De Saint Sernin’s S/S19 collection – hard to believe it’s only his third – entitled Summertime Sadness, continues the theme of personal and autobiographical narratives. Where the initial presentation was about his coming out, S/S19 recalls the sexual confusion of his youth – trips to the beaches, sharing longing glances with strangers, sexuality and desire not fully formed or understood. It also bears references to both Justin Bieber’s Instagram account and Peter Berlin (the stage name for photographer, artist, filmmaker, clothing designer, model and gay sex symbol Armin Hagen Freiherr von Hoyningen-Huene). Along with the leather looks – “always leather in my collections!” – there is a series of denim separates (all arduously and carefully sourced from Japan), which features a cropped jacket teamed with super low-waisted lace-up jeans.
De Saint Sernin has also used this opportunity to launch swimwear. A bralette top made from a deconstructed version of the previously mentioned men’s eyelet briefs is a real showstopper – “those briefs are my legacy!” At the time of writing, he’s not sure whether they’ll be worn by one of the male models or by one of their female counterparts. “It’s not as obvious as placing the ‘female seeming’ looks on the female models, it’s about which feels right for the person when putting it together, it’s more organic than just adhering to preconceived genders,” he says. “The same clothes can be menswear on men, and womenswear on women, it really is that simple!”

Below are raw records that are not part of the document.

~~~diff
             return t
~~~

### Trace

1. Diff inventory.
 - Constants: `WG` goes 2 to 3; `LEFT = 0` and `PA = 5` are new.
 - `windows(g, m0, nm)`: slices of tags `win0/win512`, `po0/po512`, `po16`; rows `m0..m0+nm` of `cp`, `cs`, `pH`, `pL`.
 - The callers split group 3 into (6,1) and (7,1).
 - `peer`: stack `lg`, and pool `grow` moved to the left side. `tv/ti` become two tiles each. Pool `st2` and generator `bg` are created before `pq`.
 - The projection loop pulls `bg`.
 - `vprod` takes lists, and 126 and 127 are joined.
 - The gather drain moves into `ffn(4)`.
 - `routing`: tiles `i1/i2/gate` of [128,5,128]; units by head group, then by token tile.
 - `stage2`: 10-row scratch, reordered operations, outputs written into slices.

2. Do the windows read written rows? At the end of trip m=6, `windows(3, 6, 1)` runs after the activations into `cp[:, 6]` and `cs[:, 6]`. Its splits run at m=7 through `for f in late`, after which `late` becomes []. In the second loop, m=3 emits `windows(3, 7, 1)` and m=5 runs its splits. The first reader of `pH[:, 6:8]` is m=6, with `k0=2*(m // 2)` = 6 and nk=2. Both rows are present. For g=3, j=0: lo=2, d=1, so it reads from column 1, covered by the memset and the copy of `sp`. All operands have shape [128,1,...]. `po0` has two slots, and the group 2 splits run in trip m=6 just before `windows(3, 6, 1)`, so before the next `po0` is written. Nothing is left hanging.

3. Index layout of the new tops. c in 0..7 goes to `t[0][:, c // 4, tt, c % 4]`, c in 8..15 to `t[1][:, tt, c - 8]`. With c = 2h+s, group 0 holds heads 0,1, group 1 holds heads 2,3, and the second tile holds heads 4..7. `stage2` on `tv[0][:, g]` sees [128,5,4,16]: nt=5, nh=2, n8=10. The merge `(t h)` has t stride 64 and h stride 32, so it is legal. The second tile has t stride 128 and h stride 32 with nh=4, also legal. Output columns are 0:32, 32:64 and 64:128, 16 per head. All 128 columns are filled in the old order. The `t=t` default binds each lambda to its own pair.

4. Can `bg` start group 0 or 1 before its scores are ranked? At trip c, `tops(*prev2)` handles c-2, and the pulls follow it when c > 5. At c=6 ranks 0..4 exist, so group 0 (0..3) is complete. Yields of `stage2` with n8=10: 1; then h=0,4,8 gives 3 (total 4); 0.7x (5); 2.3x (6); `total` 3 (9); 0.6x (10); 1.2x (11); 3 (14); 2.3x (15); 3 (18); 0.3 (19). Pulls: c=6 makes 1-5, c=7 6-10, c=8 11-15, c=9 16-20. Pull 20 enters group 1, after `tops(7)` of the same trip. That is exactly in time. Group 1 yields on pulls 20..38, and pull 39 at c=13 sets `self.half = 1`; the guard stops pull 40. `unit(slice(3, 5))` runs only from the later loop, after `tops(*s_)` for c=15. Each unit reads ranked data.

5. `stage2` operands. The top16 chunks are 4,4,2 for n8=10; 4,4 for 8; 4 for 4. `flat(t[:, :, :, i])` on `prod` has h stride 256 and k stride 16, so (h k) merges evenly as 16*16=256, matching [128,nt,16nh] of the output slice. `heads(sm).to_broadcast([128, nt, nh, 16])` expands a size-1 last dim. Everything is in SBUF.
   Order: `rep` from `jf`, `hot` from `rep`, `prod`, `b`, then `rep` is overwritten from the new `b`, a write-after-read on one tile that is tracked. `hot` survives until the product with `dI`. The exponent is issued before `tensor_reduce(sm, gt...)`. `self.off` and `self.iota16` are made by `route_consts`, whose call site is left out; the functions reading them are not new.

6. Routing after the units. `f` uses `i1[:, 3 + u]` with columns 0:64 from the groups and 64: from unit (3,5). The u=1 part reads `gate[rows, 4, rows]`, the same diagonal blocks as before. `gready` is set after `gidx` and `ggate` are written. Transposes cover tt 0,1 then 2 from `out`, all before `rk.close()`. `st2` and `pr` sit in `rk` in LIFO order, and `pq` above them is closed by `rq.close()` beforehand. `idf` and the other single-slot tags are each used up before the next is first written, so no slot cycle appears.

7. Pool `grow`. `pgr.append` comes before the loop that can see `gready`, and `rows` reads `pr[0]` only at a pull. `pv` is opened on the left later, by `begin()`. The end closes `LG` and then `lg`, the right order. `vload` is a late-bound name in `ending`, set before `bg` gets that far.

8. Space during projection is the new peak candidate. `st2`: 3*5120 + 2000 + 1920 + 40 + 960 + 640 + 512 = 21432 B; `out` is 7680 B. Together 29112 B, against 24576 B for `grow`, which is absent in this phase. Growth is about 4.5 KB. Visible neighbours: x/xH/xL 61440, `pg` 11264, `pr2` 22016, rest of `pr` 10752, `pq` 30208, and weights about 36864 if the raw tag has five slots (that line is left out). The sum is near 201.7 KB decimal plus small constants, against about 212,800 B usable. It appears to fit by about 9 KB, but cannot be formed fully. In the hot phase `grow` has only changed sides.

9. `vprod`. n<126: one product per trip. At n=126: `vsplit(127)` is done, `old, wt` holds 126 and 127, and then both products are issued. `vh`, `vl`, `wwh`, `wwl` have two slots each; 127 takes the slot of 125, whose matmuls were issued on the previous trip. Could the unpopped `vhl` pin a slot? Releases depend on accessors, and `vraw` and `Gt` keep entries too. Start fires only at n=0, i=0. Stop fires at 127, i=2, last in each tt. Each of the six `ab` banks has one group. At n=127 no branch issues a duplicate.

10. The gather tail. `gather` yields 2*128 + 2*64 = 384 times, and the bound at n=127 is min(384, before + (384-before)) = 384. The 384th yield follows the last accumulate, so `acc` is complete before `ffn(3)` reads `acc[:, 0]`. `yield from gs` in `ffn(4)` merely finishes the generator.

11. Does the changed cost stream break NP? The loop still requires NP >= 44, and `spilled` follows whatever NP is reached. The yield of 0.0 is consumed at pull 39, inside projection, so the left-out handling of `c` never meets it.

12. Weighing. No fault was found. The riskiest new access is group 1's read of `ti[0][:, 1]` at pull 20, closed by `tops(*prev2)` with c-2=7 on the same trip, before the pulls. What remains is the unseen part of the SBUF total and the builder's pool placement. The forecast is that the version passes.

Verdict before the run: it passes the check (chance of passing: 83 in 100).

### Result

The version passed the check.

Of the three touchstones of the label – sex, queerness and gendering – it was gender that de Saint Sernin expected to have the most trouble explaining. “I didn’t want people to just call it ‘unisex’ in order to understand what I was doing, especially because the term unisex is so unsexy!” he says. In fact, though, it hasn’t been an issue at all. “We’re in an exciting time regarding openness to these issues. From the very first look in the very first collection, the press appreciated that the clothes can be shown on men at the men’s shows and that that doesn’t necessarily mean it’s menswear, that the gendering of clothes doesn’t have to be as binary as that,” de Saint Sernin says. “In fashion today, the identity of the garment lies solely with the wearer.”